Mais ce n’est pas tout ! Huit espèces de fleurs y sont également protégées, «dont l’orchidée ‘vanille de Humblot’» et 14 espèces remarquables dont 4 redécouvertes, comme la grezia comorensis qui ne dira rien au commun des mortels, «c’est un peu comme si on annonçait le retour du dodo* !». On trouve aussi le baobab africain «qui n’est plus présent qu’à Mayotte».

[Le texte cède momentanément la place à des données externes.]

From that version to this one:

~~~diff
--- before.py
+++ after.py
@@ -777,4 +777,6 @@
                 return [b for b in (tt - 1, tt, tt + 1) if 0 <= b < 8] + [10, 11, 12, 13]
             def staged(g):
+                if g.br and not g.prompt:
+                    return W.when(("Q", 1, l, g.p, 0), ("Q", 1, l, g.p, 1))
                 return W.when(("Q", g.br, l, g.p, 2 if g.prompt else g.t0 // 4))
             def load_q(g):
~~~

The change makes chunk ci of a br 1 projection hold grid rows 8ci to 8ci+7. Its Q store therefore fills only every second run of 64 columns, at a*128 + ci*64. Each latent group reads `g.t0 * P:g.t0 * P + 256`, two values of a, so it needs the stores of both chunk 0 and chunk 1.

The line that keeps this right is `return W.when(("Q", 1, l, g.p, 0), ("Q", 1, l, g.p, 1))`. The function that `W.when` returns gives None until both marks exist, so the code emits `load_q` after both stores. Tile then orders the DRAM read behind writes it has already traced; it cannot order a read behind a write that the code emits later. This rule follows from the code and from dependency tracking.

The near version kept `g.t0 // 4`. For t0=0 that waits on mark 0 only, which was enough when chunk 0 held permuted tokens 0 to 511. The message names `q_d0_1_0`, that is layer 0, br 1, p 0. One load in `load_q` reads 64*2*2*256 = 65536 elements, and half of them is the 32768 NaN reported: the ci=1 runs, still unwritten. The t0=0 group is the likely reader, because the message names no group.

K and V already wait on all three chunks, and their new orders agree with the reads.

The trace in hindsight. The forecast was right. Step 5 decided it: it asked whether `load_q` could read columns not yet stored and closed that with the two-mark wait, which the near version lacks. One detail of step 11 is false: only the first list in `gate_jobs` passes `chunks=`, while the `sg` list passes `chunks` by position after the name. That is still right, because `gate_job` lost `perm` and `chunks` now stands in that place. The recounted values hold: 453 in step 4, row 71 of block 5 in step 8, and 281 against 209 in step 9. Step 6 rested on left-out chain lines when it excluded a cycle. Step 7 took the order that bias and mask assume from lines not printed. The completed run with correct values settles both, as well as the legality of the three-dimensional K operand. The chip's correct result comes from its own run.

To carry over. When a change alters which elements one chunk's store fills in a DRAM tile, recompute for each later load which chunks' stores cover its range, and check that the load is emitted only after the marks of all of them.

La faune est sensiblement la même que sur le reste du territoire mahorais : le Souïmanga, la Moucherelle malgache, l’oiseau lunette ou le martin pêcheur. Tout ce petit monde était fortement menacé par les coupes de bois et l’écobuage qui déboise peu à peu Mayotte : «en régression sur M’Bouzi depuis notre présence».
En quarantaine sur l’îlot
Etonnamment, il existe un patrimoine culturel sur ce bout de terre : une léproserie a été mise à jour, «jusqu’à 130 lépreux ont ainsi été placé ici en quarantaine», dont on retrouve encore les murets, des terrasses, des fondations.
Enfin, le périmètre marin recense plus de 200 espèces de poissons, des récifs frangeants en surplomb «avec formation à corail noir», des tortues imbriquées mais aussi des vertes, des turciops, dugongs ou requins tigres, ainsi que 5 macro-mollusques et 300 espèces de macro-algues.
L’îlot M’Bouzi fait désormais l’objet d’un plan de gestion de 44 objectifs, validé en 2012. Pour les mettre en œuvre, un budget de 128.000 € est consacré, «nous cherchons un cofinancement pour compléter les charges de fonctionnement» indique le conservateur. Une dotation du ministère des Affaires culturelles a été allouée pour la restauration du patrimoine bâti.
La réserve naturelle impose des contraintes : y sont interdits la pêche, hormis à la main, les feux, la chasse, le camping, le ski nautique ou les scooters des mers. «Nous organisons 10 sorties annuelles encadrées qui bénéficient d’un parcours de découverte et les scolaires seront bientôt pris en charge».
Faute de pouvoir sauver l’ensemble du patrimoine mahorais en faune et flore, l’îlot M’Bouzi en sera peut-être dans quelques années, l’unique témoin.
Anne Perzo-Lafond
(*) Dronte de Maurice, oiseau de la région aujourd’hui disparu.